Body neutrality also provides a safe space for people who are not yet ready to love and accept their bodies. For example, for someone with an eating disorder, going from “I do not like the way I look” to “I love my body!” can be quite a stretch.
Instead, body positivity offers breathing space in between, to contemplate, acknowledge and finally reconcile with our body without any forced positivity.
Body positivity, at times, can feel fake due to the forced positivity, whereas body neutrality is much more authentic in the fact that it does not distinguish between the positive and the negative and, instead, puts emphasis on radical self-acceptance.
Difference Between Body Positivity & Body Neutrality
Body neutrality is harder to practice than body positivity, as it’s easier to ignore the reality of a situation rather than face facts. On top of that, we’ve been fed the notion that physical beauty creates happiness our whole life, which is an extremely tough mold to break out of.
But, as with anything, practice and consistency are of vital importance to pave the way for a more body-neutral mindset.
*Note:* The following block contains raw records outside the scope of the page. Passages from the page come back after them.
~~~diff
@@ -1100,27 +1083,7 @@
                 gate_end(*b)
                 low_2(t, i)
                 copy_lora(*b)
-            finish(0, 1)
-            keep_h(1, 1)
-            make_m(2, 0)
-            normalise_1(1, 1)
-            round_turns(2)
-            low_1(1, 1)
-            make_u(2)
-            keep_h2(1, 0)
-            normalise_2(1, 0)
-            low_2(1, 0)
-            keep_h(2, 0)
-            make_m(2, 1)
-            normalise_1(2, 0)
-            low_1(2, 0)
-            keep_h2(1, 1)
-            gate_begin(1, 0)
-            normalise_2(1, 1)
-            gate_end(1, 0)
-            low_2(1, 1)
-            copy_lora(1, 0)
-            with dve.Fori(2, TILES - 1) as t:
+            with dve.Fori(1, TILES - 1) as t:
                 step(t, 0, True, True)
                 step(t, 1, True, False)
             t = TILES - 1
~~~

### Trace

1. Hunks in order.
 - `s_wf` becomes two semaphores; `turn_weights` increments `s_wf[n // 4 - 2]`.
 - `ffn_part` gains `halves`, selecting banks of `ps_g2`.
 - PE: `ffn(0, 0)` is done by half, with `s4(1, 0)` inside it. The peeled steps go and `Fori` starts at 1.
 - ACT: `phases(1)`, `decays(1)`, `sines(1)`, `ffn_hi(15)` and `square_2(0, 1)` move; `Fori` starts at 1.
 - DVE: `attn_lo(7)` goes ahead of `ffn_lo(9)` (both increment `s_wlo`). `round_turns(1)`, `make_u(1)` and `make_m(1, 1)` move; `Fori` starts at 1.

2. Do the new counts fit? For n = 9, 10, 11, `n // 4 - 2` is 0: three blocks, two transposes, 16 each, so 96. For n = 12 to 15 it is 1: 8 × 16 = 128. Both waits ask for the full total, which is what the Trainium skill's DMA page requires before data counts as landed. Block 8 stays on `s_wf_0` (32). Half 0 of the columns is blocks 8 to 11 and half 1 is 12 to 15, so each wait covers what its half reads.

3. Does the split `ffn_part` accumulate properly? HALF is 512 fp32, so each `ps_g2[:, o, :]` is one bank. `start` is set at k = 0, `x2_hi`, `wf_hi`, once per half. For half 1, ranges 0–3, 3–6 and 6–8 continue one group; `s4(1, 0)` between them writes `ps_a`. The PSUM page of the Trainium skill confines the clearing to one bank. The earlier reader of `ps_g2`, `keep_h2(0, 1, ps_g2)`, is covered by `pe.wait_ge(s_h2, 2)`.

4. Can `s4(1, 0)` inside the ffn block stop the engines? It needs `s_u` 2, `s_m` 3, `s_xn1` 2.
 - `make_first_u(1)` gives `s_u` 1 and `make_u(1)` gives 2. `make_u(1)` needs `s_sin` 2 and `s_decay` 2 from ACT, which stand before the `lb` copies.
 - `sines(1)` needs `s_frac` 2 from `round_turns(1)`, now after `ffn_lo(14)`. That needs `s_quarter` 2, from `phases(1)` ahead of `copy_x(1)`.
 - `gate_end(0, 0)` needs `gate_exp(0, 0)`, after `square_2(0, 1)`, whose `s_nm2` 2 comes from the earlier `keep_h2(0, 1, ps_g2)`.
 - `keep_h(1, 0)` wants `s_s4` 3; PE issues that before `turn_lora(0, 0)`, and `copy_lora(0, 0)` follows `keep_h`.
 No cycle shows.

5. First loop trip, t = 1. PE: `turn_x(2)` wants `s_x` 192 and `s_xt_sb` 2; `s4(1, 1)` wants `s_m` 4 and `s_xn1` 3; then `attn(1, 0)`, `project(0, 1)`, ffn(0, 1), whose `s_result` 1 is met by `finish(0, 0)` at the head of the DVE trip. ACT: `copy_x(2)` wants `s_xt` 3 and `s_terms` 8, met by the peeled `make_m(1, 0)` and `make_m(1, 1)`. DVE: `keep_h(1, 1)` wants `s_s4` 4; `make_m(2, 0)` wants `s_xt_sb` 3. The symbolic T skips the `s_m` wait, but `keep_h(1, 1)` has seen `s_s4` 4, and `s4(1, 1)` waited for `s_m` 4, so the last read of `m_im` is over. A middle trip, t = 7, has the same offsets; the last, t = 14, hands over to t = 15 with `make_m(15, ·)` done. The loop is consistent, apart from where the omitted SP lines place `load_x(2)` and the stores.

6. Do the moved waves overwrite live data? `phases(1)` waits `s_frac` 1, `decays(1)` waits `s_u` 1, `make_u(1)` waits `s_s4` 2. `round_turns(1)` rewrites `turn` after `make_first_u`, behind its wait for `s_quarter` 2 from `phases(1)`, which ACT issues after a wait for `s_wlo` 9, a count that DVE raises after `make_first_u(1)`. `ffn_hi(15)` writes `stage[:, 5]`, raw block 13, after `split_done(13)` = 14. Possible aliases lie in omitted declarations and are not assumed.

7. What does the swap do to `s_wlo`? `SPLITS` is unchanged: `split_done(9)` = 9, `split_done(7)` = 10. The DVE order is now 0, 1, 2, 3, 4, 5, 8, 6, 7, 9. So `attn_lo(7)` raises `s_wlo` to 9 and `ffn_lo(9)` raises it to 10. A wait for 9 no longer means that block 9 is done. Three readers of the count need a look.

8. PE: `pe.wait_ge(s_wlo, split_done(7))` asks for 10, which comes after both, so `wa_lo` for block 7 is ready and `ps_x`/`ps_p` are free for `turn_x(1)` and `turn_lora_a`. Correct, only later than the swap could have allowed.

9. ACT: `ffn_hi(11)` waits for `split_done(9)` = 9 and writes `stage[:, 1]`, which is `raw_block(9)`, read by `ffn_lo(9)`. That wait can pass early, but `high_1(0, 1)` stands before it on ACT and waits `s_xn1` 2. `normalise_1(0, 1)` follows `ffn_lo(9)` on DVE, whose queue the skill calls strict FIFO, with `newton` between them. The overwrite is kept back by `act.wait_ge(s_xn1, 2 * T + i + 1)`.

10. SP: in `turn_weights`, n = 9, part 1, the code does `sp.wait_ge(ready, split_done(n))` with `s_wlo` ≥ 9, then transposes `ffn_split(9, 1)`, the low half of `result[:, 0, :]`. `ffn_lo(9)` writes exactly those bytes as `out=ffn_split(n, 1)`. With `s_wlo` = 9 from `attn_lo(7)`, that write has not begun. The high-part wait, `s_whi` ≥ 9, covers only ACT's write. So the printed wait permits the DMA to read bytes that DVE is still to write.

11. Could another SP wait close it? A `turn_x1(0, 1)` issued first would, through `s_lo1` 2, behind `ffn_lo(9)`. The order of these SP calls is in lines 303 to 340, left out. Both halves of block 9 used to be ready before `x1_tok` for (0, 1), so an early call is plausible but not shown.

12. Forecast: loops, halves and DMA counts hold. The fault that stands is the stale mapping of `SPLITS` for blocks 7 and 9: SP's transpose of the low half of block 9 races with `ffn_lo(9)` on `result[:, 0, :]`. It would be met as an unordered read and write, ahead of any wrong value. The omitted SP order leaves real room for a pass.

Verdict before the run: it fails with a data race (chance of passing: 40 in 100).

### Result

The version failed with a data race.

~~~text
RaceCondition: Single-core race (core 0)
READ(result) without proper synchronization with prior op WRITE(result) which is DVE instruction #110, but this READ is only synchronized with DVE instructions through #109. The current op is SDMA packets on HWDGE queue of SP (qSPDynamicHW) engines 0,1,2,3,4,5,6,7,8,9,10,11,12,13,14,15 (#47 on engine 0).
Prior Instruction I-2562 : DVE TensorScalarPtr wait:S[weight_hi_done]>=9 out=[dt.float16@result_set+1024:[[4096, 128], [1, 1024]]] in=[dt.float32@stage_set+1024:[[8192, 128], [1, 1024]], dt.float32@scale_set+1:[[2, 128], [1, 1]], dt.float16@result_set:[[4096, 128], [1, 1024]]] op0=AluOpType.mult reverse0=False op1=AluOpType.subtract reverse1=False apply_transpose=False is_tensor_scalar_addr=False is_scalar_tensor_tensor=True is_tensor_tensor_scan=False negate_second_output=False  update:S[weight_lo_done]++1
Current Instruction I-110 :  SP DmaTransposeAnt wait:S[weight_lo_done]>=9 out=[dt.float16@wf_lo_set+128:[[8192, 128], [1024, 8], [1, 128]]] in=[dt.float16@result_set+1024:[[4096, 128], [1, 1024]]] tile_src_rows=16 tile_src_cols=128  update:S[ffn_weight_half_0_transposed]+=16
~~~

Here are a few ways you can practice body neutrality:
- Communicate with your body about what it can and cannot do for you and give yourself some love from time to time,
- In conversation with other people, do not talk about their bodies since talking about their physicality can make them feel uncomfortable,
- Eat foods that work best for your physical self. It can be a specific eating plan or something more intuitive. In the end, it should make your body feel great,
- Wear clothing that you like the look of, is comfortable, and feels good on your body.
- Find an exercise or physical activity that you find enjoyable.
Ultimately, body neutrality is a much more comprehensive, beneficial, and authentic perspective from which to address our bodies.
Its emphasis on cohesive self-acceptance, without the need for beauty, is key. It’s a way of cherishing our bodies without succumbing to judgments.
Our relationship with our body is a lifelong journey and, at times, complicated. With the right choices and mindset, we can always pick a lifestyle that’s wholesome, healthy, stress-free, and mentally sound.
Practicing body neutrality means focusing not on what your body looks like, but on what your body can do for you. It’s the path to accepting your body the way it is and doing what’s best for it.
Disclaimer: The contents of this article are for general information and educational purposes only. It neither provides any medical advice nor intends to substitute professional medical opinion on the treatment, diagnosis, prevention or alleviation of any disease, disorder or disability. Always consult with your doctor or qualified healthcare professional about your health condition and/or concerns before undertaking a new healthcare regimen including making any dietary or lifestyle changes.